Spock has been parodied by, and has also been the inspiration for, pop culture works in various media. Composer/keyboardist George Duke's 1976 Solo Keyboard Album features two tracks which pay homage to Spock: "Spock Gets Funky" and "Vulcan Mind Probe". Rock guitarist Paul Gilbert wrote the song "Mr. Spock" on his Space Ship One album. Swedish synthpop band S.P.O.C.K makes music heavily influenced by the Star Trek universe. Assuming the Spock character, Nimoy recorded a number of novelty songs, the first being "Highly Illogical", in which Spock pointed out the foibles of human thought, such as relationships, automobiles, and greed. A second song, "A Visit to a Sad Planet", was darker in tone and told the story of Spock visiting Earth in the future and discovering it had been ruined by war, violence, and environmental irresponsibility. According to comic book writer and editor Bob Budiansky, The Transformers character Shockwave was inspired by Spock. Spock's utilitarian perspective that "the needs of the many outweigh the needs of the few" is cited in a legal decision rendered by the Texas Supreme Court. Leonard Nimoy's second-season Spock costume shirt was expected to sell at auction for over $75,000.

Spock's physical appearance in the Original Series episode "Mirror, Mirror" (1967) has itself spawned a trope of the "evil twin" archetype found in various fictional genres. In that episode, several members of the Enterprise travel to a parallel universe inhabited by evil versions of themselves. The parallel universe version of Spock is distinguished physically by his goatee.
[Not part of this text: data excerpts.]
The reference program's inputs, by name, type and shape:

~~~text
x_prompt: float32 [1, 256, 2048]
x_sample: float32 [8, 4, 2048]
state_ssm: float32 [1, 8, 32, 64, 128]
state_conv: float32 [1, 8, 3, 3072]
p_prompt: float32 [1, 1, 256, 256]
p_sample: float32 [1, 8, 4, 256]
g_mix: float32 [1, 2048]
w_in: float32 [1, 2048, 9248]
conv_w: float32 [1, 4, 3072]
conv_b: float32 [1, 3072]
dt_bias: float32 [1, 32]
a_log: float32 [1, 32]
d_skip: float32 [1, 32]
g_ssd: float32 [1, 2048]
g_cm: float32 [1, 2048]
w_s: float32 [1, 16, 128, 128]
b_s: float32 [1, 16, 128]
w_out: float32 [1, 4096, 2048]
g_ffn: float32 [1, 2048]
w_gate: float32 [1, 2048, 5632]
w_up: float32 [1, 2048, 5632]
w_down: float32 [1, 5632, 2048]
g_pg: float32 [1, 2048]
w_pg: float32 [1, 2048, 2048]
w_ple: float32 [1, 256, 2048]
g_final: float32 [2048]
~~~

Science fiction blog io9 said that Spock's beard in the episode introduced "the best shorthand ever for evil parallel universe duplicates". Examples of the evil goatee's appearances in other media include the host segments of episode 611 of the TV series Mystery Science Theater 3000, Bender's "evil twin" Flexo in Futurama, and a 2009 episode of The Colbert Report featuring Stephen Colbert and Dan Maffei wearing fake goatees while pretending to be evil versions of themselves. The name of progressive rock band Spock's Beard is a direct reference to Spock's goatee in this episode.

===Fan productions===
In addition to television, feature films, books, and parodies, Spock has also been portrayed in non-canon fan fiction. Since 2004, the online fan production Star Trek: New Voyages has continued the further voyages of the canceled initial series. The fan-series' creators feel "Kirk, Spock, McCoy, and the rest should be treated as 'classic' characters like Willy Loman from Death of a Salesman, Gandalf from The Lord of the Rings, or even Hamlet, Othello, or Romeo. Many actors have and can play the roles, each offering a different interpretation of said character."

The fan series Star Trek: New Voyages has featured three actors in the role of Spock. Spock was portrayed by Jeffrey Quinn for the pilot and first three episodes, by Ben Tolpin in episodes 4 and 5, and by Brandon Stacy in episodes 6 through 11. Stacy also served as a stand-in for Zachary Quinto in the 2009 Star Trek film.

The independent online fan series Star Trek Continues featured Todd Haberkorn as Spock in three vignettes and eleven full episodes between 2013 and 2017.

In scientific illustrator Jenny Parks' 2017 book Star Trek Cats, Spock is depicted as an Oriental Shorthair.

==="Spocking" Canadian $5 notes===
There has been a practice of altering the portrait of Wilfrid Laurier, Canada's prime minister from 1896 to 1911, on Canadian five-dollar notes to look like Spock. After the death of Nimoy in 2015, there was an increase in that practice.